• [Your objective]:
Take the entries that follow and return exactly the lines from the one holding "- 10 for the" through the one holding "- 15 for gate-up: Gate-up", both included. Nothing else is needed.

• [Records contained in a dataset]:
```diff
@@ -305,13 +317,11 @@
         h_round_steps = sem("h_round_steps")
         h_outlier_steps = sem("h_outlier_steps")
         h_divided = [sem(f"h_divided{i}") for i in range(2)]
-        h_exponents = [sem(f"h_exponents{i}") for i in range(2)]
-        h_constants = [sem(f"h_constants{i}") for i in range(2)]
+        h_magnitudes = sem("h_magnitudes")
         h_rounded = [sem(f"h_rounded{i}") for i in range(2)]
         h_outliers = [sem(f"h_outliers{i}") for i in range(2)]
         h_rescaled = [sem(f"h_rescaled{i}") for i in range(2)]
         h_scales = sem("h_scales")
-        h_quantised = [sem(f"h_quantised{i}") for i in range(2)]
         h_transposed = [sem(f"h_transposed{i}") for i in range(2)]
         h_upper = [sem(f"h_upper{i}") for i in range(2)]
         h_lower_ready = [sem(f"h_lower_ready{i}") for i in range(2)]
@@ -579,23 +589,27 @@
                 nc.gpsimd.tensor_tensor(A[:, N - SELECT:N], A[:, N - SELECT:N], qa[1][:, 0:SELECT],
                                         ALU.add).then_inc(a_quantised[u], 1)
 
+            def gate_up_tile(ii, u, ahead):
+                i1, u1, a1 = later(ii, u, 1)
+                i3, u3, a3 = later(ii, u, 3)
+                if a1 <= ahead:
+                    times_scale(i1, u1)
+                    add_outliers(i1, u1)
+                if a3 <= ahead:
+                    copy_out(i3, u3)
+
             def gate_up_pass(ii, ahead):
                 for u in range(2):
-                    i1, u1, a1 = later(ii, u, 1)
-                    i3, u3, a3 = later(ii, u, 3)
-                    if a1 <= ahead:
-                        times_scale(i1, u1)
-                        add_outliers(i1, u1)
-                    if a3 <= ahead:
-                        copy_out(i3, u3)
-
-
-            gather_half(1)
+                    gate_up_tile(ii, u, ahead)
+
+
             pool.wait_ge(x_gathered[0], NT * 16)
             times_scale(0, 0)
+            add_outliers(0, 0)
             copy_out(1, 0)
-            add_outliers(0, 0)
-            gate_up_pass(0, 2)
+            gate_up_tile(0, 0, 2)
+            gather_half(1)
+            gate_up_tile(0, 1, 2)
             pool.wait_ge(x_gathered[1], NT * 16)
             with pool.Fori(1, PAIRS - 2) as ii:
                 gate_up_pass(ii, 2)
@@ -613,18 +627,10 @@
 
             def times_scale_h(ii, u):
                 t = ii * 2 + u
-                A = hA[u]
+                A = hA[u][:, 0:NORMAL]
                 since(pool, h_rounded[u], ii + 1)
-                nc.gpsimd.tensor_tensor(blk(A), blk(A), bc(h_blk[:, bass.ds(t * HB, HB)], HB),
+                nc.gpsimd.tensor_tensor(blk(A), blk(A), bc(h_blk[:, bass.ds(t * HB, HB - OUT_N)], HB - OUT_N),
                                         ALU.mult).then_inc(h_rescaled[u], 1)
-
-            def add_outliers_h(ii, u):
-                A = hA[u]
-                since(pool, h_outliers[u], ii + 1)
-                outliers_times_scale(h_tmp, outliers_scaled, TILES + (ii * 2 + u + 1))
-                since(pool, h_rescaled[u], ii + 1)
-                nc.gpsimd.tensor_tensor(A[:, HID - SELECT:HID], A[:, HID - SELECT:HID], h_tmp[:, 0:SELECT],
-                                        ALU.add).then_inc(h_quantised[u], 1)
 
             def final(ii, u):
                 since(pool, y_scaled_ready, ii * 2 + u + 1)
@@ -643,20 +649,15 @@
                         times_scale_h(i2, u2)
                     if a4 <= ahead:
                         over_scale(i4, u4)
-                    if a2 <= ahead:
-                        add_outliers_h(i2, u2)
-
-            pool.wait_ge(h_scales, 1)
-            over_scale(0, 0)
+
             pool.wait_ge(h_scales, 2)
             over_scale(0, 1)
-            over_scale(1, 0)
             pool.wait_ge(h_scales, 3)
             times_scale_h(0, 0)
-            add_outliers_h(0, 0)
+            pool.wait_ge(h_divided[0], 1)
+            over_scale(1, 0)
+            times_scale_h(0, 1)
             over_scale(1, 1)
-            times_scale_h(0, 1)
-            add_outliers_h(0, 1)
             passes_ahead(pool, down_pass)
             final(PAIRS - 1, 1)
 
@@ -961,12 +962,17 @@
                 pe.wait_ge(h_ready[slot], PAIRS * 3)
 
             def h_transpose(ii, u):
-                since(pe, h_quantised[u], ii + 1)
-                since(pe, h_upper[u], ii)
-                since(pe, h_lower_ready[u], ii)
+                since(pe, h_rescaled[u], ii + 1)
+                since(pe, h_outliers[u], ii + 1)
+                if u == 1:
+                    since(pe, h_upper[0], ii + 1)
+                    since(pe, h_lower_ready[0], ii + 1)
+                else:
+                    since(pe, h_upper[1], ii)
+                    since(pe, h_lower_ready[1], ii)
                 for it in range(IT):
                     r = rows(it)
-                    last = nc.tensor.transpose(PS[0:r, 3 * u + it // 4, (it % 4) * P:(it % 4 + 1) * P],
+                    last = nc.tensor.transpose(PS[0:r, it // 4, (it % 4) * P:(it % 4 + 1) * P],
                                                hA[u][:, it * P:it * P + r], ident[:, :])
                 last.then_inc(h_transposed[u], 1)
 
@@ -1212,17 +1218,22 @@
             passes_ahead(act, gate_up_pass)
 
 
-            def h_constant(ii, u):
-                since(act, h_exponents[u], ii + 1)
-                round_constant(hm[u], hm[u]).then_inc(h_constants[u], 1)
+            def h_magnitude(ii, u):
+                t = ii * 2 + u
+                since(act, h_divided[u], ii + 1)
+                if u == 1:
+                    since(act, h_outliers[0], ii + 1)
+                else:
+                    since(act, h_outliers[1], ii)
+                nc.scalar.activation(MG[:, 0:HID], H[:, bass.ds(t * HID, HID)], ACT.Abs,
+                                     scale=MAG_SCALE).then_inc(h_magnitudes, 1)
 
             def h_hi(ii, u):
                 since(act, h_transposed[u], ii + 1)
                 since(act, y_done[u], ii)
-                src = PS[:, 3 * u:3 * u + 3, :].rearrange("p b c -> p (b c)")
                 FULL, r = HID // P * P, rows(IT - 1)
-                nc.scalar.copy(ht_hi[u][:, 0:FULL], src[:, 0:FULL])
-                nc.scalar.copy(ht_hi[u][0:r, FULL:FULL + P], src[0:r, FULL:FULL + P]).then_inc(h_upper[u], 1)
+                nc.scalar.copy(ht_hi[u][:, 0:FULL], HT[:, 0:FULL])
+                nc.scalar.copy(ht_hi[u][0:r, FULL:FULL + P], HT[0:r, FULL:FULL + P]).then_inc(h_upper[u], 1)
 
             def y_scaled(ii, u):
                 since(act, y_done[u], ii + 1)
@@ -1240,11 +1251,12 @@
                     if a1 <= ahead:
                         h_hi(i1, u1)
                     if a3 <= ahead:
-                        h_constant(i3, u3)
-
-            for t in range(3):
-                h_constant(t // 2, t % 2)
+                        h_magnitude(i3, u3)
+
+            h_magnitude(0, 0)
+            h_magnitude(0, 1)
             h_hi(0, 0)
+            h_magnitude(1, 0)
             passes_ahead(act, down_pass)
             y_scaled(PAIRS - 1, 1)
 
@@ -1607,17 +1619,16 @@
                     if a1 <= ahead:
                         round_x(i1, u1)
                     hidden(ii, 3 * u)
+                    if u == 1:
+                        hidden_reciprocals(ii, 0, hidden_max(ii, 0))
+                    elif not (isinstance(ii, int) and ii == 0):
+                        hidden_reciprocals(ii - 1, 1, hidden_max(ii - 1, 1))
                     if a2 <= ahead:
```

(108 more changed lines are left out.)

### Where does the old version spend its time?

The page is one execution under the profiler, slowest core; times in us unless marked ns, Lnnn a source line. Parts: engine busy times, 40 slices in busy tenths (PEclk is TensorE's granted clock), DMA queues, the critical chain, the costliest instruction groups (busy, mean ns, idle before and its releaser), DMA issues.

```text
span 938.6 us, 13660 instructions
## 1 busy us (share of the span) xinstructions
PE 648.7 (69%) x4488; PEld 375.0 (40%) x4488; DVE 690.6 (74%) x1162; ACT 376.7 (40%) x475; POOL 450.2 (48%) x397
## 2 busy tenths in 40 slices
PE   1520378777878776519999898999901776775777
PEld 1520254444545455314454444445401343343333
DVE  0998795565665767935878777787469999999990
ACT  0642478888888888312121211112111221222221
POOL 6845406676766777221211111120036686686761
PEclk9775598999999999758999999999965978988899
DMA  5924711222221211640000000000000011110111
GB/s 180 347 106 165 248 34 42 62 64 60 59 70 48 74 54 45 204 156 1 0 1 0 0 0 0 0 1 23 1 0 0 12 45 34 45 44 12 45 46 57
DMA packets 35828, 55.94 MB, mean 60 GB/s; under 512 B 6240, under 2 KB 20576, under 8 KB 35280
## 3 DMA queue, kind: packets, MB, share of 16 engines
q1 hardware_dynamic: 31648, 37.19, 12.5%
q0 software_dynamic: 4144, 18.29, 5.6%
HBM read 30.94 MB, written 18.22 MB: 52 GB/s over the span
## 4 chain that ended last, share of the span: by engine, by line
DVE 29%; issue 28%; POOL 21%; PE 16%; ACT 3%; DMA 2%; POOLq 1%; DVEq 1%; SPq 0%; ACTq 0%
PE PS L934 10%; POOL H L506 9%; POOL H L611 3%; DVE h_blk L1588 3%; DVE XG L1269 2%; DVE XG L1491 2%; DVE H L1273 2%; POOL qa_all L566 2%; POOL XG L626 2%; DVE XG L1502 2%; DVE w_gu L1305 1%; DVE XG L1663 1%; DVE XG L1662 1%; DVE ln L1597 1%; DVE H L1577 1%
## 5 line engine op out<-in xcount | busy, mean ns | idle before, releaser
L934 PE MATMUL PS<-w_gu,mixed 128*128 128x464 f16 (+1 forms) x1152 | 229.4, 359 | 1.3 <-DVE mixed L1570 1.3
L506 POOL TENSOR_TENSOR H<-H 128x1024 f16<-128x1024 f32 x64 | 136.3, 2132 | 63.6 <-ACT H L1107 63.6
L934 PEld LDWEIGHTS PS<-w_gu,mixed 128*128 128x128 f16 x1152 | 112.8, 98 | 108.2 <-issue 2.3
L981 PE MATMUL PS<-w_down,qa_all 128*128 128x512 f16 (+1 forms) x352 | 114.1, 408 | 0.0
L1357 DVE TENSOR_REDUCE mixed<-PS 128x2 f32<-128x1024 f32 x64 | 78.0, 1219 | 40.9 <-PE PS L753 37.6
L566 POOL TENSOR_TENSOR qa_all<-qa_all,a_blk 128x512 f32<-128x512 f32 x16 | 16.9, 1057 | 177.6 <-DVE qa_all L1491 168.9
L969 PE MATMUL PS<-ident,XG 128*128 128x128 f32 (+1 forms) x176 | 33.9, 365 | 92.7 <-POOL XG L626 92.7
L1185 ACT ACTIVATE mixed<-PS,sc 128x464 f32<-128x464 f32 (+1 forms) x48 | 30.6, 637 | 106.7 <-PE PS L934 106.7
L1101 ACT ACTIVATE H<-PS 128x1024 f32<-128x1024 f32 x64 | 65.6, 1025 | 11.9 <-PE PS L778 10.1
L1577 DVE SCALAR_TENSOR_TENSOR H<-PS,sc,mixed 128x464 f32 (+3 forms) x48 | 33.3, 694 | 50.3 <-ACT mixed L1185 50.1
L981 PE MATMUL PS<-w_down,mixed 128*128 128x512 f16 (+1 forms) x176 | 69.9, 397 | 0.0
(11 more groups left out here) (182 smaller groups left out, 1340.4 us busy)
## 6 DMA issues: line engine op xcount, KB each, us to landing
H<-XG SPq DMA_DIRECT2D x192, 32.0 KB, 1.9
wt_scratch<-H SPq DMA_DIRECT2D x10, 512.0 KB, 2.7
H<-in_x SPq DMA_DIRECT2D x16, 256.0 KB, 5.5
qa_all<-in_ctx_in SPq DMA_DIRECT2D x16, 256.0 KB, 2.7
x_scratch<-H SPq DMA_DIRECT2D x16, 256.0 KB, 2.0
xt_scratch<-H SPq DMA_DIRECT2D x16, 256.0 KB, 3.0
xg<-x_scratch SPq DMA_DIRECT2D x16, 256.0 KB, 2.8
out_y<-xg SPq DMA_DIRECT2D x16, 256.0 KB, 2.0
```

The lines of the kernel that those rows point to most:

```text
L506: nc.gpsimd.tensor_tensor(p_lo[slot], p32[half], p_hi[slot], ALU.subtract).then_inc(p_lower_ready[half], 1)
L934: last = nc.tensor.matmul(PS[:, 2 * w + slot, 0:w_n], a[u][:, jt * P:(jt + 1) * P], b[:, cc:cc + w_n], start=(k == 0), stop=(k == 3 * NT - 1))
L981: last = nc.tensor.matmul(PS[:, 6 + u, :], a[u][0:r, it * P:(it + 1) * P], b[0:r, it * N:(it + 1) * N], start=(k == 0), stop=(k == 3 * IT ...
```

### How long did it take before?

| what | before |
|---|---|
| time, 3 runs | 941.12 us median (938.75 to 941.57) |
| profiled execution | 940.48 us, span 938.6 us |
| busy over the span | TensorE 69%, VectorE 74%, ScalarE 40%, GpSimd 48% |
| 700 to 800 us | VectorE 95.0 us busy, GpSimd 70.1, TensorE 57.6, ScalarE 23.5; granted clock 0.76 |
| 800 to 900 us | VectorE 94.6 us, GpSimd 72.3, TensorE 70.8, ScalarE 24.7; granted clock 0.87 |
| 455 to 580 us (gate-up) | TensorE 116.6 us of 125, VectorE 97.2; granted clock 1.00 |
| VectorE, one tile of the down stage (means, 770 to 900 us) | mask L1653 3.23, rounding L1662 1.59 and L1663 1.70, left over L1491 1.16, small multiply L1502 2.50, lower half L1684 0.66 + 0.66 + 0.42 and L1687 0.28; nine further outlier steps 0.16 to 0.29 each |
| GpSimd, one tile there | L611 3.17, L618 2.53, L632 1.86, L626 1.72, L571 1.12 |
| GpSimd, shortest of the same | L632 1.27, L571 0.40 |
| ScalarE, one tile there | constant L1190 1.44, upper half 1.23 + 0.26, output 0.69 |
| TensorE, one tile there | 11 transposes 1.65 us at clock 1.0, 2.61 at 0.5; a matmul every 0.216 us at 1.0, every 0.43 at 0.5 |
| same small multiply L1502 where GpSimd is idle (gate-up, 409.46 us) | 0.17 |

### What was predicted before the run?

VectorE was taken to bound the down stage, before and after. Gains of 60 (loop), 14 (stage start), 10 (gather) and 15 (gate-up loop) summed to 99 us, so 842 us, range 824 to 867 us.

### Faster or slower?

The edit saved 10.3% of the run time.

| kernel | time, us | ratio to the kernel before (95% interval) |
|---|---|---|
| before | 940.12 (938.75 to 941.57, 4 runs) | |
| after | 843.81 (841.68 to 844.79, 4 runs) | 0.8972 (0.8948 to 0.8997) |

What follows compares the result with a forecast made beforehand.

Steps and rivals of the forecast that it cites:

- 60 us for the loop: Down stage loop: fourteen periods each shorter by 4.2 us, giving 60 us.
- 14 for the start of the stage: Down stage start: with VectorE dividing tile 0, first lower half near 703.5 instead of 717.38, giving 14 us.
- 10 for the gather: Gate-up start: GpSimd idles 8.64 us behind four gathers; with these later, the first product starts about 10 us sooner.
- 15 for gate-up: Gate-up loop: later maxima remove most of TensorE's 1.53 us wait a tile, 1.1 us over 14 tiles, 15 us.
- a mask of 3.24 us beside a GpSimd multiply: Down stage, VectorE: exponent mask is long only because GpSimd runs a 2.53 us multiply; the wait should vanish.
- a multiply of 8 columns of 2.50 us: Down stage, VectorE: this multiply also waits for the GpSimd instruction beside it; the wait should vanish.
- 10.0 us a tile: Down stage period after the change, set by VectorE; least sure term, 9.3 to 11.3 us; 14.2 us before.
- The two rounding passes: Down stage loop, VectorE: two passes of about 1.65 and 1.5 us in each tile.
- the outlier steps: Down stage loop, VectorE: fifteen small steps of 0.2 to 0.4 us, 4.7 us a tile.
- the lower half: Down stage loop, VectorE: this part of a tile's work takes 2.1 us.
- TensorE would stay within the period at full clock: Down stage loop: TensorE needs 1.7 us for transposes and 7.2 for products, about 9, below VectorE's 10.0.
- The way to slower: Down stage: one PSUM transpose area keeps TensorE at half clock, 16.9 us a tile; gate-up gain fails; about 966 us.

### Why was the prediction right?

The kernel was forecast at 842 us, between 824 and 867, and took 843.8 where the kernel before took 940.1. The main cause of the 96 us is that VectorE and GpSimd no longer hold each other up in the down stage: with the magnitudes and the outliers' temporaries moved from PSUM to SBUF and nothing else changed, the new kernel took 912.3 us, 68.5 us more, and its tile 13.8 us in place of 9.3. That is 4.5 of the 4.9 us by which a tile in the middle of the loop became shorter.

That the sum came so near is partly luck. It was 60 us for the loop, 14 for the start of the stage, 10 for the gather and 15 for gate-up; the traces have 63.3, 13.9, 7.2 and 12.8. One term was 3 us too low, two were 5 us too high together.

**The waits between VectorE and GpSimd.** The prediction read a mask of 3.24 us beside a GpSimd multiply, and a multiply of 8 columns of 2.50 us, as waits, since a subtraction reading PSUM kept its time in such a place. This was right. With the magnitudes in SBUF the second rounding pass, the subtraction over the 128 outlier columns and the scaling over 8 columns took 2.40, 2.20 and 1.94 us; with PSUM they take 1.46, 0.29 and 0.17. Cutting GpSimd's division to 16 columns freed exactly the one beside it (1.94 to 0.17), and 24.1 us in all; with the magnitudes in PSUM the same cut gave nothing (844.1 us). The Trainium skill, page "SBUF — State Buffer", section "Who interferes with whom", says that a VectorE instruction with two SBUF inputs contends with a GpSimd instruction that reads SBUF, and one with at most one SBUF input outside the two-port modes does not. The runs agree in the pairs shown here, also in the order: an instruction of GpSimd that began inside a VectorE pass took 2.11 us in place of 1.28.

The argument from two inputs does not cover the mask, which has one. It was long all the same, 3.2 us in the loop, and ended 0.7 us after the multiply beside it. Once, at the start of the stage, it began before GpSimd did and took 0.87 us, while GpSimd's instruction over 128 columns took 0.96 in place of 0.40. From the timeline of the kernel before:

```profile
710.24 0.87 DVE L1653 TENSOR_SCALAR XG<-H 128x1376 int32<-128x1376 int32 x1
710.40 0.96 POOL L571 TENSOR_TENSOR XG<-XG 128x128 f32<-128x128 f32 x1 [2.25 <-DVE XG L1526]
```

• [Result of the exercise]:
- 10 for the gather: Gate-up start: GpSimd idles 8.64 us behind four gathers; with these later, the first product starts about 10 us sooner.
- 15 for gate-up: Gate-up loop: later maxima remove most of TensorE's 1.53 us wait a tile, 1.1 us over 14 tiles, 15 us.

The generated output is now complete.